Precisamente la tortura -o tal vez, la dicha- del artista, del novelista, estriba en la imposibilidad de echar la llave ni de día ni de noche; en su actitud de permanente vigilia. El novelista cuando pasea, cuando come, cuando duerme (?) resuelve mentalmente escenas, verifica situaciones, perfila personajes… En mi caso puedo asegurar que no pocos problemas planteados ante las cuartillas se me han desvelado, de pronto, durante el reposo, lo que equivale a decir que el creador nunca desconecta totalmente su cerebro, de tal forma que su sueño no es la inconsciencia plena sino una fecunda duermevela durante la cual su cabeza prosigue maquinalmente buscando soluciones. Pero lo desalentador del caso es que estas soluciones rara vez lo son del todo, son soluciones provisionales, constantemente sujetas a revisión. Los problemas en arte admiten infinidad de planteamientos y de ahí que el creador nunca pueda estar seguro de haber acertado, siempre ha de admitir la posibilidad de hallar otra solución distinta, más congruente y lógica. Esto es tanto como decir que su tarea nunca concluye, que incluso cuando pone en su manuscrito la palabra fin y lo envía al editor, ya hay otra novela en puertas, planteándole nuevas incógnitas, acuciándole 

El artista auténtico trabaja, lo quiera o no, en cadena, sin pausa, hasta tal punto que cuando decide hacer un alto y conceder una ventilación a su cerebro, el esfuerzo para desechar las ideas que mecánicamente le asaltan resulta más extenuativo que el trabajo habitual, en cierto modo sistematizado, y ya, forzoso es reconocerlo, un tanto automático. El fuego interior del artista, como el de los altos hornos, no puede apagarse sin daño. Llegamos así a la conclusión de que el arte -la novela- exige una entrega incondicional, absoluta, ilimitada. Pero ¿basta esta entrega absoluta, sin condiciones, para que el creador surja, para que el novelista se manifieste? Rotundamente no. El arte no es una simple cuestión de voluntad.
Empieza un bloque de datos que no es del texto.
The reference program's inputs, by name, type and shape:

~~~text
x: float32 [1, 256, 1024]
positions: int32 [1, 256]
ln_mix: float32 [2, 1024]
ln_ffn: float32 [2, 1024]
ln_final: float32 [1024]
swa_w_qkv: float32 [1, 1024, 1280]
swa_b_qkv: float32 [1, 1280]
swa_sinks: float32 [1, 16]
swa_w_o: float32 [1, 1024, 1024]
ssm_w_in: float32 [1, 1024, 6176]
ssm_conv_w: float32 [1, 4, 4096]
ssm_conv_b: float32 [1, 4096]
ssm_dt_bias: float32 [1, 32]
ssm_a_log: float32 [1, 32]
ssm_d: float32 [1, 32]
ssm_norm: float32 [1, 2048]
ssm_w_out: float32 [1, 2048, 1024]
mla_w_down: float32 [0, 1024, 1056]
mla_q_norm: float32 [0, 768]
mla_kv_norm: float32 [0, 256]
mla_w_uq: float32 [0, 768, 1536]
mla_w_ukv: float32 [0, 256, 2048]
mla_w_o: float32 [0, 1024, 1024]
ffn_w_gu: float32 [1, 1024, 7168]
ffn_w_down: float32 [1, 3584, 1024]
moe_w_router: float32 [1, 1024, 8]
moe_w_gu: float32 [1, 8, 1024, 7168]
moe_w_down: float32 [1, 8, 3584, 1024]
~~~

El pez, en términos metafóricos, está en el río, y el hombre, en la orilla, dispone de todos los artilugios adecuados para su captura, pero precisará de un sexto sentido, una sensibilidad especial, para hacer de estos instrumentos el uso pertinente y alcanzar de esta manera los resultados apetecidos. Cualquier hombre puede llegarse a la margen del río pero únicamente algunos afortunados lograrán hacerse con el pez. El resto imitarán sus movimientos, remedarán sus ademanes, emplearán análogos ardides, pero el pez, ineluctablemente, se les escurrirá. Les falta ese sexto sentido para ordenar con un criterio de eficacia los elementos que ordinariamente se brindan a la generalidad de los mortales. Estos hombres son incapaces de captar nada, no aciertan a reflejar nada, siquiera sus oportunidades, e incluso la disposición personal, sean pertinentes. Su esfuerzo, empero, resultará estéril porque no son artistas; les falta, digámoslo así para entendernos, sensibilidad creadora.”